Comparative Analysis
Additional short films include This Is England, Chloe and What Remains. For more William Friedkin analyses, see To Live and Die in L.A., Cruising and Jade.
Plot Points by Act
Act I
SetupStatus Quo
Agnes sits alone in her dingy motel room, drinking and waiting. The room is sparse, isolated. She's a woman hiding from her abusive ex-husband Jerry, trapped in loneliness and fear.
Theme
R.C. tells Agnes about Peter: "He's harmless." The film's central question emerges: What is real and what is paranoid delusion? Who can we trust when our own minds might betray us?
Worldbuilding
Agnes's world is established: hiding from violent ex Jerry, working dead-end jobs, living in a seedy Oklahoma motel. Her only friend is lesbian R.C. who brings drugs and company. Phone calls from Jerry create mounting dread.
Disruption
Peter Evans arrives at the motel room, introduced by R.C. He's quiet, strange, recently discharged from the military. His presence disrupts Agnes's isolated equilibrium, offering connection but also unknown danger.
Resistance
Agnes debates whether to trust Peter. He seems gentle, damaged. They talk through the night. He stays in the room. They share their traumas—her missing son, his military past. An intimate bond forms tentatively.
Act II
ConfrontationFirst Threshold
Agnes and Peter sleep together. She chooses to let him into her life fully, both physically and emotionally. This intimacy opens the door to sharing not just comfort, but delusions.
Mirror World
Peter finds what he believes is a bug in the bed. Agnes can't see it, but Peter insists it's real. This relationship will carry the thematic weight: the seduction of shared belief, how love can mean accepting another's reality.
Premise
The promise of the premise: watching two people descend into shared psychosis. Peter becomes convinced the room is infested with bugs from military experiments. Agnes begins to see them too. Their paranoia escalates, isolating them further from reality.
Midpoint
Dr. Sweet arrives, claiming to be Peter's military doctor. Peter violently rejects him, insisting Sweet is part of the conspiracy. Agnes sides with Peter completely. The stakes raise—they're now actively fleeing perceived enemies. False defeat: they think they've escaped surveillance, but they've actually crossed into full delusion.
Opposition
The delusion intensifies. They cover the room in foil, set bug traps, pull teeth looking for egg sacs. Jerry returns, threatening Agnes. The outside world intrudes but can't penetrate their shared reality. They wound themselves searching for bugs under their skin.
Collapse
Jerry confronts them and Peter kills him with brutal violence. Agnes helps dispose of the body. They've crossed a point of no return—murder seals them in their delusion. The "whiff of death" is literal: Jerry dies, but so does any chance of Agnes returning to sanity.
Crisis
In the aftermath of murder, Agnes and Peter spiral deeper.

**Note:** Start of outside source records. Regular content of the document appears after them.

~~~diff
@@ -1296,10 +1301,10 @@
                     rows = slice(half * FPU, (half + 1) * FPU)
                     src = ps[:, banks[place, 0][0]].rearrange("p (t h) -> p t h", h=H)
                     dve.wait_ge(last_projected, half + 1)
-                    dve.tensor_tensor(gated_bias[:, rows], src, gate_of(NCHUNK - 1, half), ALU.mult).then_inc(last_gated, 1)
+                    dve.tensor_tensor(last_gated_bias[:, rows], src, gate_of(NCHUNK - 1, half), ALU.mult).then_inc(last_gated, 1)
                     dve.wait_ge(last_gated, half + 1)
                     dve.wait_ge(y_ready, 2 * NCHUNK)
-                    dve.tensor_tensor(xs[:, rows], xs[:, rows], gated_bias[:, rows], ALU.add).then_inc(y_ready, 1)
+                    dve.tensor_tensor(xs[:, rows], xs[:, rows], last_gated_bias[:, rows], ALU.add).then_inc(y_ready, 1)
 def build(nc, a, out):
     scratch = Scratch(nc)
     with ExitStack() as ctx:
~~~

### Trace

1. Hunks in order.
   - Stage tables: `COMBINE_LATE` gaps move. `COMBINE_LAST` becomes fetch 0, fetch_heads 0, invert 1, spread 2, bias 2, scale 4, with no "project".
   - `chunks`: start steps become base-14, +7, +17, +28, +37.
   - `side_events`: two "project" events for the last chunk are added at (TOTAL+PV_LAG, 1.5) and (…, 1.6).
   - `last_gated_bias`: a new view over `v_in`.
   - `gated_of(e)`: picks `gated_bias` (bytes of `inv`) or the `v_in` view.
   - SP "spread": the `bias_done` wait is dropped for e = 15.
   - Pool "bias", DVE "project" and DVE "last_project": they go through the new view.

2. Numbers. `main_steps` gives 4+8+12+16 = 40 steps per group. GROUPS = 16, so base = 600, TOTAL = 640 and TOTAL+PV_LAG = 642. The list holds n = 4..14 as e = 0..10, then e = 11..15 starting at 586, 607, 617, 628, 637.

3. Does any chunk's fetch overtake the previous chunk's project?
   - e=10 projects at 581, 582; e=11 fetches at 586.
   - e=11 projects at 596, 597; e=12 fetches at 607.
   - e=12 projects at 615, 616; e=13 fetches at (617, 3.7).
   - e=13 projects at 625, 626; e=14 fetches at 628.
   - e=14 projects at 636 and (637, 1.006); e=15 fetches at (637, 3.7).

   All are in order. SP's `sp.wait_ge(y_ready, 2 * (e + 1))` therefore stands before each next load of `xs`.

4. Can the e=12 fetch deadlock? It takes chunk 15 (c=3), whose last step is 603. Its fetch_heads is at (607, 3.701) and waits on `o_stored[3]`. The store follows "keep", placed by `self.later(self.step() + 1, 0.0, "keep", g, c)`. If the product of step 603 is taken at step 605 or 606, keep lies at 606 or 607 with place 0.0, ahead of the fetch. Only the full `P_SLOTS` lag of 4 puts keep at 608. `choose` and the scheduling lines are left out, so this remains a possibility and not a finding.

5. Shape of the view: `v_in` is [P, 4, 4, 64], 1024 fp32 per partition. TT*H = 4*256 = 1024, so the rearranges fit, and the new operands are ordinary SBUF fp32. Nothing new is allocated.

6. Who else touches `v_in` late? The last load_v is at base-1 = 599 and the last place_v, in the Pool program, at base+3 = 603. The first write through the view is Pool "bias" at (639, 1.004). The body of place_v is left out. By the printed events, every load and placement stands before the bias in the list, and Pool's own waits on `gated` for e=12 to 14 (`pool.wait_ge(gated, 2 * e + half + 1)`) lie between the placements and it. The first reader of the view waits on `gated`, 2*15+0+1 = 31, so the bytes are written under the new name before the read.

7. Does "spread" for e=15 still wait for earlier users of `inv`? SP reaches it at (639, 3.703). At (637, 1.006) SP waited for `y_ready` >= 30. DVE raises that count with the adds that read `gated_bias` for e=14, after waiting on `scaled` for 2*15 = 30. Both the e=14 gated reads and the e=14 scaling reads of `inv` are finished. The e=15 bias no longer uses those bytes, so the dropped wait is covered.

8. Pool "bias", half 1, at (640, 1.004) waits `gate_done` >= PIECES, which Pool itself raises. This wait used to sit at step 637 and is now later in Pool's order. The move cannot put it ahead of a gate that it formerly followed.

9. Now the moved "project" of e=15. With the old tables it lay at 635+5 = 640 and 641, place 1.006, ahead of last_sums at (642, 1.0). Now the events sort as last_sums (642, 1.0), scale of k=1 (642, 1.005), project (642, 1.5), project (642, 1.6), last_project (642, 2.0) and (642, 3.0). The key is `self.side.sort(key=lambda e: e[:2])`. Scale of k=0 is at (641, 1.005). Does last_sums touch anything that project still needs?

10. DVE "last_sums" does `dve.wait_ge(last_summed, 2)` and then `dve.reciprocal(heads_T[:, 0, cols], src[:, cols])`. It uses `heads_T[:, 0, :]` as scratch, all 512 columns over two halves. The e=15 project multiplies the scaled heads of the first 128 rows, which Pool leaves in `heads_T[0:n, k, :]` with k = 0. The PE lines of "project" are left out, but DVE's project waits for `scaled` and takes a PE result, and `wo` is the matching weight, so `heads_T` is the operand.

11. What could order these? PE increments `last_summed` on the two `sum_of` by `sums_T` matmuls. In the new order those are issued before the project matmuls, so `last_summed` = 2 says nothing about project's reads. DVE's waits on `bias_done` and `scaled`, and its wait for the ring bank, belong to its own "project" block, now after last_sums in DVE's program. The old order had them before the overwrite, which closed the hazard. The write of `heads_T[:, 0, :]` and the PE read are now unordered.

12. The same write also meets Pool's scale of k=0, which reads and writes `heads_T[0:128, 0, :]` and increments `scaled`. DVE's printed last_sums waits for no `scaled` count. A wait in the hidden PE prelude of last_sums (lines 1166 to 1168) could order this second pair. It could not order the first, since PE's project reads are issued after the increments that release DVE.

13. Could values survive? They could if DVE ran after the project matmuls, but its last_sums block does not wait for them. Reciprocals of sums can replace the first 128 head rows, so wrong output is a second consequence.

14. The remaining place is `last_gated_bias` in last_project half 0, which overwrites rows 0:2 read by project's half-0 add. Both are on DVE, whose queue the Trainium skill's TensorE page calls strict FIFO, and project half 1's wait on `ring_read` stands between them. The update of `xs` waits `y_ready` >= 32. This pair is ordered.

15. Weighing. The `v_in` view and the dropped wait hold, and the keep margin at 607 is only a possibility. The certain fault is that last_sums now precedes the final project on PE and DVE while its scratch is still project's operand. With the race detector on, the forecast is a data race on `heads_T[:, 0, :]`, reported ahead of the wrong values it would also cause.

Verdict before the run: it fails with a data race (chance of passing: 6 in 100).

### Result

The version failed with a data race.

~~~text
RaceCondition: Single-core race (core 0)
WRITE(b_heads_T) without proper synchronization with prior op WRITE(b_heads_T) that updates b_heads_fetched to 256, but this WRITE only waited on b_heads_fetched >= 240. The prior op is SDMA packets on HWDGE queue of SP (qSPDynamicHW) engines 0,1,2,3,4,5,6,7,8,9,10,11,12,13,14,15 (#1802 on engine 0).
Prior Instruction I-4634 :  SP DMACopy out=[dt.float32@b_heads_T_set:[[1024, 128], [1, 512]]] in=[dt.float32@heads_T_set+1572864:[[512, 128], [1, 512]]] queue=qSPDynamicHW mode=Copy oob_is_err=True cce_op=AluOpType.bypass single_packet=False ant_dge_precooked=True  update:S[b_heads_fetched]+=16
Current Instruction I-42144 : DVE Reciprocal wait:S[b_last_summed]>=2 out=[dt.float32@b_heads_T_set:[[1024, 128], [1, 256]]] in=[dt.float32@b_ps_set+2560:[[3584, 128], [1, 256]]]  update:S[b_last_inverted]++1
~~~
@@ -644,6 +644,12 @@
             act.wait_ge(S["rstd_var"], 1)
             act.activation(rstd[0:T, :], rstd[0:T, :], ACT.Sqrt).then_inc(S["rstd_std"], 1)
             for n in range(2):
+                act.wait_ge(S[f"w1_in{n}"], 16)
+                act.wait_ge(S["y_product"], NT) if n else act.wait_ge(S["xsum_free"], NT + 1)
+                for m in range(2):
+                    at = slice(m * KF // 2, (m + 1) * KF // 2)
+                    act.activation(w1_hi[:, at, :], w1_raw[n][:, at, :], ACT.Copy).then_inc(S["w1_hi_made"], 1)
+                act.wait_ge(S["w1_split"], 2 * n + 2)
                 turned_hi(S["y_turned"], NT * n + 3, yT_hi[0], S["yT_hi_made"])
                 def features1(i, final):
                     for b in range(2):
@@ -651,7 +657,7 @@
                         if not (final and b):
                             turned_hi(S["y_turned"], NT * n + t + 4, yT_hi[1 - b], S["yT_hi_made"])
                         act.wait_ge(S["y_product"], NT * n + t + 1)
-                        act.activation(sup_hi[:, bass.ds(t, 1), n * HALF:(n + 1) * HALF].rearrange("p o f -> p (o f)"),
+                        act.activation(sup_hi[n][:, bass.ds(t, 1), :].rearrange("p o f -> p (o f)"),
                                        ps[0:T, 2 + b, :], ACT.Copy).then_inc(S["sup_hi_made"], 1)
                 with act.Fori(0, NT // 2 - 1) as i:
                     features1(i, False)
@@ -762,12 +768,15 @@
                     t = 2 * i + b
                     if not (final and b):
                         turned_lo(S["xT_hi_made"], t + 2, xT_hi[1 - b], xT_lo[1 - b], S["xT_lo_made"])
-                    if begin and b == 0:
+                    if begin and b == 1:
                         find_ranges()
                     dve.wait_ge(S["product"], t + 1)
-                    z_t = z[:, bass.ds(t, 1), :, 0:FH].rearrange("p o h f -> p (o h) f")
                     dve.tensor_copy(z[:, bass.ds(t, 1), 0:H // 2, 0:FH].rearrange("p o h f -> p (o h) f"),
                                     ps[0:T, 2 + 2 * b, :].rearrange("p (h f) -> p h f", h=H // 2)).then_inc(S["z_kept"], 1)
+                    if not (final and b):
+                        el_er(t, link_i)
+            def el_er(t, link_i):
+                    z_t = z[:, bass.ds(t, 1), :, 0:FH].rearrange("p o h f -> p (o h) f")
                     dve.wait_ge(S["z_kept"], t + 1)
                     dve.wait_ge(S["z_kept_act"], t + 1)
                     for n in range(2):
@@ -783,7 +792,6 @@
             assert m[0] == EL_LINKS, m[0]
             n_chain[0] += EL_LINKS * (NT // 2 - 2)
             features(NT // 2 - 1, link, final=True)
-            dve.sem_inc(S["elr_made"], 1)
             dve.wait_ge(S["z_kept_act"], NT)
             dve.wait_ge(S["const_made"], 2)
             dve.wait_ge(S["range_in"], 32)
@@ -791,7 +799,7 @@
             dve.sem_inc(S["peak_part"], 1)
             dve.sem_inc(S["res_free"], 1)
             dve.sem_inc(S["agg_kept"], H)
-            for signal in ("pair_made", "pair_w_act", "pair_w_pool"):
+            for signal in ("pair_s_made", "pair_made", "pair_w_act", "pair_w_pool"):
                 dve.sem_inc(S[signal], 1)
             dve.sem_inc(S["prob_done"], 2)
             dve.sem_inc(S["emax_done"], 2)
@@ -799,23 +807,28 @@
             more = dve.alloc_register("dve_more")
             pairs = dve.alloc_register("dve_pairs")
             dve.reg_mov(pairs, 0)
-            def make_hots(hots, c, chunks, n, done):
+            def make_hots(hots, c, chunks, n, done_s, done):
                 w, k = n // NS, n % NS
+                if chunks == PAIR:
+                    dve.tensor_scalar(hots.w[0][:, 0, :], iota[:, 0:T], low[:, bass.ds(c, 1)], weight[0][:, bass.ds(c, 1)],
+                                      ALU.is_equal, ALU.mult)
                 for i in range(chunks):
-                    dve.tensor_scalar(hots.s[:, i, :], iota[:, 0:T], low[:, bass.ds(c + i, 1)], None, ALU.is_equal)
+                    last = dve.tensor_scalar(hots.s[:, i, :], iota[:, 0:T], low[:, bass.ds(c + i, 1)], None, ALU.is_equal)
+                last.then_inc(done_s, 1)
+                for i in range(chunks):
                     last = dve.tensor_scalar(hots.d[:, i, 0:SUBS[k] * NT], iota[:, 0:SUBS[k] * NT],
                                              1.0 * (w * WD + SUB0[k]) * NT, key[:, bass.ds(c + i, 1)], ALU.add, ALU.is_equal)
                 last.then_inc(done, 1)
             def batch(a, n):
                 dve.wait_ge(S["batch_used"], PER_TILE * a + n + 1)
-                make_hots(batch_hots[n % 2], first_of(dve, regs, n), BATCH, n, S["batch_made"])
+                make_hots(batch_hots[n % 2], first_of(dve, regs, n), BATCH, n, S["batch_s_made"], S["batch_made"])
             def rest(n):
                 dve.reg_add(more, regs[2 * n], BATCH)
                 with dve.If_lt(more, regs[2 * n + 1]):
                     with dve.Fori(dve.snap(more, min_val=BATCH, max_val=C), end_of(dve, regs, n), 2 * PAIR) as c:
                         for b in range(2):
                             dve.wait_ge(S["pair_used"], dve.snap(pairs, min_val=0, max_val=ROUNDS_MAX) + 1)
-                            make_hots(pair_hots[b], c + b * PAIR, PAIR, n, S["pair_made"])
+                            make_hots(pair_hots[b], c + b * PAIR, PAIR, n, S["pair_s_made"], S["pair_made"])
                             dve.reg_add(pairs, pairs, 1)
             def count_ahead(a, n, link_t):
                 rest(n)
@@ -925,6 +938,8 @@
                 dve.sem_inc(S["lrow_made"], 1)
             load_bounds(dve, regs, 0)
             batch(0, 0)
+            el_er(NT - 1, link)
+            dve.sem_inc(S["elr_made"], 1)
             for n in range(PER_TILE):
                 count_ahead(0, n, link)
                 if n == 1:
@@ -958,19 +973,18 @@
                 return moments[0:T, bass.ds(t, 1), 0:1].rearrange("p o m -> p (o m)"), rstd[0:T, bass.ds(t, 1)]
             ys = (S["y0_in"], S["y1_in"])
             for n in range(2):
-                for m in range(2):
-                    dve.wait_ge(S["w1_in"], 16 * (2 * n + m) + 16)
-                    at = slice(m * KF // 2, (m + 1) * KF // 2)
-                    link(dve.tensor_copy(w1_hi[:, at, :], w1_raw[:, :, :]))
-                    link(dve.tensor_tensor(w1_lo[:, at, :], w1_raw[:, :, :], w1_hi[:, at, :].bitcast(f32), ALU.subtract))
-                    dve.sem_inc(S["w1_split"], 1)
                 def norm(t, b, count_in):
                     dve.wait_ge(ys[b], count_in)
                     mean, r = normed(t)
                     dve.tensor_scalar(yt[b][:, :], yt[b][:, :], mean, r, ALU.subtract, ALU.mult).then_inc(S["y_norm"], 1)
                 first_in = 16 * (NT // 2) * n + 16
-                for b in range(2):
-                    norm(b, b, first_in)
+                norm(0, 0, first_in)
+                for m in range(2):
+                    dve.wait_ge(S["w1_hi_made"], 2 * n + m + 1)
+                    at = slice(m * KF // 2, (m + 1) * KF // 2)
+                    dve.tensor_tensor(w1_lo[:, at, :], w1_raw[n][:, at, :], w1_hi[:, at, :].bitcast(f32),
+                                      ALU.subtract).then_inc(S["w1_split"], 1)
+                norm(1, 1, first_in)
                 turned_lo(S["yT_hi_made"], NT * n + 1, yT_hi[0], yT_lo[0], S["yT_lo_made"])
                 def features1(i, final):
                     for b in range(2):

The room becomes a cocoon of conspiracy theories. Peter believes he's Patient Zero, that his blood carries the infestation. Agnes processes her total commitment to this reality.
Act III
ResolutionSecond Threshold
Dr. Sweet returns with police. He reveals Peter was never in experiments—he was in a psychiatric ward. Sweet offers Agnes an escape from the delusion, showing her the truth. But Agnes chooses Peter's reality over objective truth. The synthesis: love means sharing the same insanity.
Synthesis
Agnes fully embraces the delusion. Peter, believing he must remove the source, begins cutting into himself. Agnes joins him in the madness. They prepare for their final act—the only escape they see from the bugs is death. They douse the room in gasoline.
Transformation
Agnes and Peter, covered in blood and foil in their apocalyptic bunker of a motel room, light the fire together. The room explodes in flames. The final image mirrors the opening: Agnes alone in the room. But transformed utterly—she has chosen shared delusion and death over lonely reality.